The binary specification was applied for annotating emotion cue and experiencer, since annotators should only annotate the existence of emotion cue and/or experiencer in the text. 1 indicates YES and 0 NO.

Concrete emotions mentioned above have been represented as integers for annotating emotions. Therefore, 1: Happiness, 2: Sadness, 3: Fear, 4: Anger, 5: Disgust, 6: pos. Surprise, 7: neg. Surprise, 8: Shame, 9: Hope and 10: Other
Emotion. 0 corresponds with the category "No Emotion".

If there is no experiencer and no cue in the headline, the category "No Emotion", respectively, it's numeric indication 0 should be labeled.


### `phase_1b.csv` 

This table includes headlines that were annotated with a concrete emotion by at least one annotator. It has six following columns:

    1. sentenceID
    2. headlines
    3. source
    4. emotion
    5. emotion_2
    6. emotion_aggr

The columns `emotion` and `emotion_2` show the emotion annotations of both annotators. While `emotion_aggr` represents aggregated emotion classes. Matched labels have been automatically taken over to the `emotion_aggr` column.

Additionally, annotators had to jointly discuss cases, that didn't have matched emotion classes.

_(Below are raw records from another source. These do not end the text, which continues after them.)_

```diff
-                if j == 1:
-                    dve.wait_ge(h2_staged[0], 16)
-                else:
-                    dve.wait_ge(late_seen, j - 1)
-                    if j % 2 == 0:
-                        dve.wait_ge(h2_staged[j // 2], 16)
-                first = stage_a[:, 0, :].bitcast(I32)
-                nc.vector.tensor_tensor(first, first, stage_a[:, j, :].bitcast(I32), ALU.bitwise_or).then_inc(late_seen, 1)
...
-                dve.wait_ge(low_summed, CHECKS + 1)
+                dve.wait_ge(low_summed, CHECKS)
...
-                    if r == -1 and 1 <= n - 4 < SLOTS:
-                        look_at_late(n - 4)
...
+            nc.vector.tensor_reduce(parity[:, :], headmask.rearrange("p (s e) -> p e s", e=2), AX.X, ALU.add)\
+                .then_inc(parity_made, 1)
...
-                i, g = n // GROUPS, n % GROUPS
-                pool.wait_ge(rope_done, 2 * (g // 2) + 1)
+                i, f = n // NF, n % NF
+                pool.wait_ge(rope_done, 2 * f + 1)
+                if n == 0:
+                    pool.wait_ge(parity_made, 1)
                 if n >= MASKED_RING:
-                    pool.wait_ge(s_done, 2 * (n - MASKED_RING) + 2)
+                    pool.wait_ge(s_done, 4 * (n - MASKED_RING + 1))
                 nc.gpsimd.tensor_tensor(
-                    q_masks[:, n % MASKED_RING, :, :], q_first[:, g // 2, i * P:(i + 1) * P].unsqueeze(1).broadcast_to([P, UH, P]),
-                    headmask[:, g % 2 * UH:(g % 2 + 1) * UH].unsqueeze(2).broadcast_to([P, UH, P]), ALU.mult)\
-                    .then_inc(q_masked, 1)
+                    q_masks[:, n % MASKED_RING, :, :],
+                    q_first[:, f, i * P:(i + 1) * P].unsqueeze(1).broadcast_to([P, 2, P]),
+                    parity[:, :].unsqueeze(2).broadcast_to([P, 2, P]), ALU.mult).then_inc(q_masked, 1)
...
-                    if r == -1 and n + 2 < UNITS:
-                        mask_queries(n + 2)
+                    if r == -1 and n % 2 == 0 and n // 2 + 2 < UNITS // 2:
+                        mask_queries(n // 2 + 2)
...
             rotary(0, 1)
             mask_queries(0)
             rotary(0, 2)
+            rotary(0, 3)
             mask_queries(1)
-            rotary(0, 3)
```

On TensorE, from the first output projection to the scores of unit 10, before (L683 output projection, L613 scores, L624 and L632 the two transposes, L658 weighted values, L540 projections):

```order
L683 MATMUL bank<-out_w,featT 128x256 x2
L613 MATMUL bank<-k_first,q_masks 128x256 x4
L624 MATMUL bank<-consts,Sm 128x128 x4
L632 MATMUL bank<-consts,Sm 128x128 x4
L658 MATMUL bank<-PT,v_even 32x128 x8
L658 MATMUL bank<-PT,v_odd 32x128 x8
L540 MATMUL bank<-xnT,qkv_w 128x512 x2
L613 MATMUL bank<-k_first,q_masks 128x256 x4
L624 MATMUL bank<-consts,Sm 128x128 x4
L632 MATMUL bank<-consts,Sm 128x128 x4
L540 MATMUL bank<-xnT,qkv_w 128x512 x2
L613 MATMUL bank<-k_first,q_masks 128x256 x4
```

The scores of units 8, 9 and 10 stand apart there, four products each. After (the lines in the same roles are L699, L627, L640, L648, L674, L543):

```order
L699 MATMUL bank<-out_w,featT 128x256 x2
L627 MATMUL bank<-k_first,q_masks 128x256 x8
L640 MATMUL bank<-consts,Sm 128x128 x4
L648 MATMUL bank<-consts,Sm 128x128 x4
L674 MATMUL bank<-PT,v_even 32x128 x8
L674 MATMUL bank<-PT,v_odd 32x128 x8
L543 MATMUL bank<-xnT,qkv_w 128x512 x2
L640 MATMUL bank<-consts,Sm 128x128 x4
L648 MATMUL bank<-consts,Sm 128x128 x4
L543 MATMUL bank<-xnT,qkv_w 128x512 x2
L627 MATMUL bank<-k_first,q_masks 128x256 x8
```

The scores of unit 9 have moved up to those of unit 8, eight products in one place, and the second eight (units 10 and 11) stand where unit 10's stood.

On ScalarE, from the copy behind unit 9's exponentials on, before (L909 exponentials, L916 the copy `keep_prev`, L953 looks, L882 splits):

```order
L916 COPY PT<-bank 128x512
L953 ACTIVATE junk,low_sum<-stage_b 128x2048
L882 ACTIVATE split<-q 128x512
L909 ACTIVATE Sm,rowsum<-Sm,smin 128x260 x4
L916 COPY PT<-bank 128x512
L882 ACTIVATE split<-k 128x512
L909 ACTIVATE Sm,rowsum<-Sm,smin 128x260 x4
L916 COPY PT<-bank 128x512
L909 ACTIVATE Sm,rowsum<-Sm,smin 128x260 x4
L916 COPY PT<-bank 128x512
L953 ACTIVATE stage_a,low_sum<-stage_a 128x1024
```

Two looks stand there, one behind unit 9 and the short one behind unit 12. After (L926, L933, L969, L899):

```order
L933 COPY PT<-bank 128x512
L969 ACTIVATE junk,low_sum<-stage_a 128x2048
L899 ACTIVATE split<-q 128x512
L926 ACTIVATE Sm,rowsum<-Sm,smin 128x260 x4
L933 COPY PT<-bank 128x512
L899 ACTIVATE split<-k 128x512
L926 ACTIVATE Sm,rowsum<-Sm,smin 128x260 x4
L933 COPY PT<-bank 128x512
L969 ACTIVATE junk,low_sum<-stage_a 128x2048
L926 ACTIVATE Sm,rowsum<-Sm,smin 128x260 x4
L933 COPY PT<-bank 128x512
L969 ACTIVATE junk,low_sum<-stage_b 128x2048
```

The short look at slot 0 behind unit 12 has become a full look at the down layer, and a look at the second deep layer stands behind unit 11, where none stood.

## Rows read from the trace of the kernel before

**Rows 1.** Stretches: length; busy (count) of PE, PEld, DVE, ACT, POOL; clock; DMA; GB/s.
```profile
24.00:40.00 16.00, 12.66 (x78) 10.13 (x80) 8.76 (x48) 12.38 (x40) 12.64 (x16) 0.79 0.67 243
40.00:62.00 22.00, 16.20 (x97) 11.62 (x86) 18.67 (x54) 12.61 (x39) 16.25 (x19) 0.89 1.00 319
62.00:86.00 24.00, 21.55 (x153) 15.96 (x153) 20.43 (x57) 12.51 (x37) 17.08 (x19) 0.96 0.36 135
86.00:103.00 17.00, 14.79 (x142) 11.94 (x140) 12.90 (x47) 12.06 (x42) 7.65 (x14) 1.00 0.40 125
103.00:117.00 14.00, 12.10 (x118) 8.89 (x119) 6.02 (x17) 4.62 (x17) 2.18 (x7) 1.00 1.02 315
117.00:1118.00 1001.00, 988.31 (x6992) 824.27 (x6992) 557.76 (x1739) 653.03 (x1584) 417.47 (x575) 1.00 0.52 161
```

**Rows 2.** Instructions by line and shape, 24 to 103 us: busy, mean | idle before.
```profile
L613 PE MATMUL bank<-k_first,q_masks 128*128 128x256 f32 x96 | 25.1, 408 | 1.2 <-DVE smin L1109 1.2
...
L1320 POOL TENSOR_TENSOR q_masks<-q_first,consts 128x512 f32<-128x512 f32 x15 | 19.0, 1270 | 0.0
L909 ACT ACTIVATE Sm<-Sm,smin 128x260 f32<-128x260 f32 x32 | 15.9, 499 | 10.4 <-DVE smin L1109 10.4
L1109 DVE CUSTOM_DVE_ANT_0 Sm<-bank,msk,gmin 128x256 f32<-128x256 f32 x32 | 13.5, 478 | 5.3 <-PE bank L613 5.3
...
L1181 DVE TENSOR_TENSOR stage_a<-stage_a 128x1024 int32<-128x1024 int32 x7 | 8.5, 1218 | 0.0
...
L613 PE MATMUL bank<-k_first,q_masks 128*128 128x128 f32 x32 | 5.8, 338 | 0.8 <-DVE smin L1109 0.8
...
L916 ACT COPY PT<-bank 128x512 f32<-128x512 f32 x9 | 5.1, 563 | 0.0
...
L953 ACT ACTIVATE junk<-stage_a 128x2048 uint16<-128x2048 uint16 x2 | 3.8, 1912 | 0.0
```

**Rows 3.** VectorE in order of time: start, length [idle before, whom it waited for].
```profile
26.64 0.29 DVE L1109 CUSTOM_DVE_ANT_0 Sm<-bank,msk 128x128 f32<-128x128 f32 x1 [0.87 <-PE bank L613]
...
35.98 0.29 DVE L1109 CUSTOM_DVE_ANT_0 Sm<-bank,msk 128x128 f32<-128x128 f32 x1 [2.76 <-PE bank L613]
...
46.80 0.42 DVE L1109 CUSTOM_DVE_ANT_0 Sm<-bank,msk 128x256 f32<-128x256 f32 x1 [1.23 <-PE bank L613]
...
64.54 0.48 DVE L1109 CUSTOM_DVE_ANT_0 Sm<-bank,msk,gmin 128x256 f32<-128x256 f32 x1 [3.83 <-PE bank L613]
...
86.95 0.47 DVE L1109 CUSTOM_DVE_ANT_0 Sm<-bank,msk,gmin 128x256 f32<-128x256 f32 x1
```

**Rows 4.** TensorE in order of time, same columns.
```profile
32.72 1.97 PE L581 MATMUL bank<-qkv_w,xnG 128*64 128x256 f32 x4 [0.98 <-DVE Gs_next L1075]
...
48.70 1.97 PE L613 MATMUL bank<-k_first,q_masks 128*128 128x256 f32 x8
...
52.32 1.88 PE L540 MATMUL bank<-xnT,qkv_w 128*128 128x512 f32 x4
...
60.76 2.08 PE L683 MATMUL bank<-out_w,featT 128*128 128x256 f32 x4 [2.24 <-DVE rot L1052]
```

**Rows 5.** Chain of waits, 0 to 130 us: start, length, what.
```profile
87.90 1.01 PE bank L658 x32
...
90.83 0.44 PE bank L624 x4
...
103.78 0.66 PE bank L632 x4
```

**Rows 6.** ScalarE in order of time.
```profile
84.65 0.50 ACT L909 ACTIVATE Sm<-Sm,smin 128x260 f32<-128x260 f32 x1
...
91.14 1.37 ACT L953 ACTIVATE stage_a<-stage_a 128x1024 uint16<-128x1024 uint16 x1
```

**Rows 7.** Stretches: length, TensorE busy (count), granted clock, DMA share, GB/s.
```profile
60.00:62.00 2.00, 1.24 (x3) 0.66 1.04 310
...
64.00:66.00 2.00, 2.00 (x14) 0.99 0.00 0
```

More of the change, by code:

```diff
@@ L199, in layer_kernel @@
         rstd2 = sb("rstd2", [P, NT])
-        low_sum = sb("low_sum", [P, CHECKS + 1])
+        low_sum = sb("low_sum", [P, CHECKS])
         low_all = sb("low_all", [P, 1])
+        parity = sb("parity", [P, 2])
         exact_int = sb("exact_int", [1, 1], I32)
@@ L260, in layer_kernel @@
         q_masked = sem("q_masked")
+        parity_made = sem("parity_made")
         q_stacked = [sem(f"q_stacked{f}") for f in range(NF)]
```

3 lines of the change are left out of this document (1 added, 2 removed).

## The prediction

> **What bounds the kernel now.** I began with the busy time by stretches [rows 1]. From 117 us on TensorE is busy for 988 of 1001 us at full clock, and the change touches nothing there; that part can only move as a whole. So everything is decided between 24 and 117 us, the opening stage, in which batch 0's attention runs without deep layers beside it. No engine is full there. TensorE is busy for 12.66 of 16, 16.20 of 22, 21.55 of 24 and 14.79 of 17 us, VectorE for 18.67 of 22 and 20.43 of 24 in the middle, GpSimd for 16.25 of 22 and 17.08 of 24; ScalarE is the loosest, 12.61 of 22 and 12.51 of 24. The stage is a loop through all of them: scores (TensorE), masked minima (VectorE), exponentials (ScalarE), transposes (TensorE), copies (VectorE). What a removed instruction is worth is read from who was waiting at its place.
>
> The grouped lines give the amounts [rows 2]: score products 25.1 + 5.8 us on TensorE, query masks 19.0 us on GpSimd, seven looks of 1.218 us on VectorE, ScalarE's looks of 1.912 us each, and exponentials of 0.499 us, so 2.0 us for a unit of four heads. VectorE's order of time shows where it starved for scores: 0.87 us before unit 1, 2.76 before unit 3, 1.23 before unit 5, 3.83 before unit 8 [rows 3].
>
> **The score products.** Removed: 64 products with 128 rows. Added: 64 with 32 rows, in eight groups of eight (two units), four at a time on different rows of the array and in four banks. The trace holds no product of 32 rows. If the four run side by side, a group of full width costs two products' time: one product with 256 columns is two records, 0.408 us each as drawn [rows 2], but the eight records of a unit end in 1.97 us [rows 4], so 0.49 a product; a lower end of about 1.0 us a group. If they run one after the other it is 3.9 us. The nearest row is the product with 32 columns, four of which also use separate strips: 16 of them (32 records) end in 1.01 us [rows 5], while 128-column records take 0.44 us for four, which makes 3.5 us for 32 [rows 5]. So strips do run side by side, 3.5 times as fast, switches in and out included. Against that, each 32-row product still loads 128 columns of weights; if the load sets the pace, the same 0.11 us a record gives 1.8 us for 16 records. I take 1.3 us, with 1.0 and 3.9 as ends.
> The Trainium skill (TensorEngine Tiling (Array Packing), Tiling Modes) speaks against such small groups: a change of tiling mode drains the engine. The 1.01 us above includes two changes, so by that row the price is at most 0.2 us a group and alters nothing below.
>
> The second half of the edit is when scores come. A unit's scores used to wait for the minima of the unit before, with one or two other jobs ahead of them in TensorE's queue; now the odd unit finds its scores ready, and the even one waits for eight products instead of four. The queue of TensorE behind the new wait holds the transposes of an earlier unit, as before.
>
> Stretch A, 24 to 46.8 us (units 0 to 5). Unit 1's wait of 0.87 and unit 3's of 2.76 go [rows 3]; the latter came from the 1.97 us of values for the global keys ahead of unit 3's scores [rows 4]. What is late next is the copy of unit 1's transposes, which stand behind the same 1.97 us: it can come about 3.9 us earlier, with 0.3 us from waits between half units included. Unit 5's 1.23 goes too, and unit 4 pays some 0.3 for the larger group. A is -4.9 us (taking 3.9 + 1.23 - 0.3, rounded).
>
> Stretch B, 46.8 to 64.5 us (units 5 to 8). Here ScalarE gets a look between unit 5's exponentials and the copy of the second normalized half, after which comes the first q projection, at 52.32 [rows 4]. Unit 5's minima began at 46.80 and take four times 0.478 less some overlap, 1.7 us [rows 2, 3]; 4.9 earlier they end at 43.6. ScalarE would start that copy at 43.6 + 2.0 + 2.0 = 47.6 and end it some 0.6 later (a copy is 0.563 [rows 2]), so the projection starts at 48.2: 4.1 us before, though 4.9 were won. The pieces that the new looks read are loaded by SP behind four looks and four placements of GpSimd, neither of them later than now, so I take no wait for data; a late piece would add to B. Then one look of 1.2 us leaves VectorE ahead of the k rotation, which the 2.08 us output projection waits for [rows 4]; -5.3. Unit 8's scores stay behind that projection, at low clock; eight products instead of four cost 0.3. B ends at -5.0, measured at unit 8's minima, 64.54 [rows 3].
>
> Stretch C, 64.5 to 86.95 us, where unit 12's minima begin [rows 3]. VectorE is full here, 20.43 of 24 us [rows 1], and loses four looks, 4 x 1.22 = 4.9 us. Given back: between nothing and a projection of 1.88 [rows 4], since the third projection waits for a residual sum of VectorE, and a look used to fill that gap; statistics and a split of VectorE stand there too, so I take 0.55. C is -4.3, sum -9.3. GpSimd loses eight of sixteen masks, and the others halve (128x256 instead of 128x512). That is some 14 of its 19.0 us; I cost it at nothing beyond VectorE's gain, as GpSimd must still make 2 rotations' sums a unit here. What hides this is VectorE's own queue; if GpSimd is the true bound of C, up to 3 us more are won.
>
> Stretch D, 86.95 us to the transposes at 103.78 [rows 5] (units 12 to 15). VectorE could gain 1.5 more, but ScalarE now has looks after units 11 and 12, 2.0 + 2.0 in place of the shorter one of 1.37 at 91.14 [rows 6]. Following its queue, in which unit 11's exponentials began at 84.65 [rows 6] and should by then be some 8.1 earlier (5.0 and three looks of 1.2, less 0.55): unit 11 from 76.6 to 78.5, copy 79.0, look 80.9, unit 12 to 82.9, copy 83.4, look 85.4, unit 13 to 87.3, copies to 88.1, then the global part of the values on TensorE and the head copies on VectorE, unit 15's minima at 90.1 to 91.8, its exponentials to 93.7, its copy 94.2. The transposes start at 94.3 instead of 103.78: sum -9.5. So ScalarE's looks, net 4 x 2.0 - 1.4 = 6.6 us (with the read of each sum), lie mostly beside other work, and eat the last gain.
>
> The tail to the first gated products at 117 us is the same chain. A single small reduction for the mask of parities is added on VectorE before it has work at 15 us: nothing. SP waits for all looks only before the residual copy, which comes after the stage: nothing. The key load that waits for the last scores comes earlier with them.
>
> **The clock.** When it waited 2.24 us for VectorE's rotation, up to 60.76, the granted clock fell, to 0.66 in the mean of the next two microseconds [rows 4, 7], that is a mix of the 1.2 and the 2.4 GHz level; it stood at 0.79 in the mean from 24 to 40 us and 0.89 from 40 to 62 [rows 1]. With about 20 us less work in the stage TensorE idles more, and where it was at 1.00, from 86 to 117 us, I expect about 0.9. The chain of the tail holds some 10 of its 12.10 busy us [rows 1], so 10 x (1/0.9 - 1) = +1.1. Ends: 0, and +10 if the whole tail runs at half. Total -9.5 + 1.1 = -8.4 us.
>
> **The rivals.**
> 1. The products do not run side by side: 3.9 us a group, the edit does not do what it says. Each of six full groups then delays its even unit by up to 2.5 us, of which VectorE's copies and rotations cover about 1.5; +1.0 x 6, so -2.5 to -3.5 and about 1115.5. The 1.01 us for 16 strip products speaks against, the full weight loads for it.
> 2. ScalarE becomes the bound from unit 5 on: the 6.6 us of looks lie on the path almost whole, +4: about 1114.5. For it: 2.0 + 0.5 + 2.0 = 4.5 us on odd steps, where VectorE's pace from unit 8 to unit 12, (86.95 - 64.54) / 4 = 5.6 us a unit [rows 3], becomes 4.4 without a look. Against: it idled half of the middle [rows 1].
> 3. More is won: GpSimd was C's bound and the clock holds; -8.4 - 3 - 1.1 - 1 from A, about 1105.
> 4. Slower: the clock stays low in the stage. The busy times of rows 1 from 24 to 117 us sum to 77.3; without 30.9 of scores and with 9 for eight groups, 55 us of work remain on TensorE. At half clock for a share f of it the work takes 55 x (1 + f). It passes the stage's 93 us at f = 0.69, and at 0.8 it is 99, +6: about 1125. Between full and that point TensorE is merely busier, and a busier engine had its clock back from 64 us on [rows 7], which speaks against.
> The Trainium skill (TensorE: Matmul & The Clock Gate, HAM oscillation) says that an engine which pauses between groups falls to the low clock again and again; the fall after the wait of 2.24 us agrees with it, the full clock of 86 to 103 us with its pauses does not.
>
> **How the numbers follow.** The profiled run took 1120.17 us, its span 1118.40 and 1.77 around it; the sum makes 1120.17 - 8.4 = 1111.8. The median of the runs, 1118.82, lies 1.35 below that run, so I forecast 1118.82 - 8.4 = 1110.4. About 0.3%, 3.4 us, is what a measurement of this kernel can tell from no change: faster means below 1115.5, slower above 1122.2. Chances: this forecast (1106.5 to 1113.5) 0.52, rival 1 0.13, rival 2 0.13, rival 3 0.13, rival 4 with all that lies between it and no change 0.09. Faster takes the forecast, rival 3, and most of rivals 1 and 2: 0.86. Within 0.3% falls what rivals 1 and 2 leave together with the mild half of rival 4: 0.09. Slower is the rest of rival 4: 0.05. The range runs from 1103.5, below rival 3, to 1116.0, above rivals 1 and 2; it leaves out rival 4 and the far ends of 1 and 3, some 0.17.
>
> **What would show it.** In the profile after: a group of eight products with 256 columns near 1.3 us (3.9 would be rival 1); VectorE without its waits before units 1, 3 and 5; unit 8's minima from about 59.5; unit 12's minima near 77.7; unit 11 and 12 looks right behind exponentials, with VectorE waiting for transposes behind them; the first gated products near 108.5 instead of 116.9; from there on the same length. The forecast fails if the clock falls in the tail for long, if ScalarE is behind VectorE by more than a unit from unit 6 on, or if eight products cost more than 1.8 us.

Therefore, they needed decide, which emotion is actually expressed by the headline.

For sentences that were annotated with both "No Emotion" and an emotion, it has been semi-heuristically checked whether the annotations for experiencer or cues (in `phase_1a.csv`) matched. If that was the case, annotated emotion has been adopted.

The class "No Emotion" could also be chosen when the adopted emotion was not appropriate for the headline.

NOTE: The sentence IDs from this file don't correspond with `phase_1a.csv`.


### `phase_2a.csv` 

This file contains five (four during annotation) columns:

    1. sentenceID
    2. tokensID
    3, tokens
    4. BIO
    -------------
    5. BIO2

and only headlines that had been labeled with concrete emotions.

Each sentence was tokenised and represented vertically in the `tokens` column. Hence, `sentenceID` served for separating headlines from each other and is not relational to `phase_1a` and `phase_1b` data tables. The column `tokensID` shows the position of each token in a given headline text. `BIO` and `BIO2` present the annotations of both evaluators for all tokens with IOB scheme. Given the aggregated emotions from `phase_1b.csv` file, annotators needed to annotate the stimulus span.

### `phase_2b.csv` 

This dataset was created by aggregating the token-level annotations of emotion stimuli. It also has a `sentenceID` column, which corresponds to the `phase_2a.csv` file. Accordingly, `tokensID` and `tokens` columns present each token and its position in the text.

To aggregate emotion causes from `phase_2a.csv`, token spans for each sentence that have been annotated by both annotators have been extracted, once they partially matched. Otherwise, annotators jointly discussed the following
cases:

* no overlapping tokens
* less meaningful aggregations

The `tags` column presents aggregated IOB labels for all tokens in the corpus.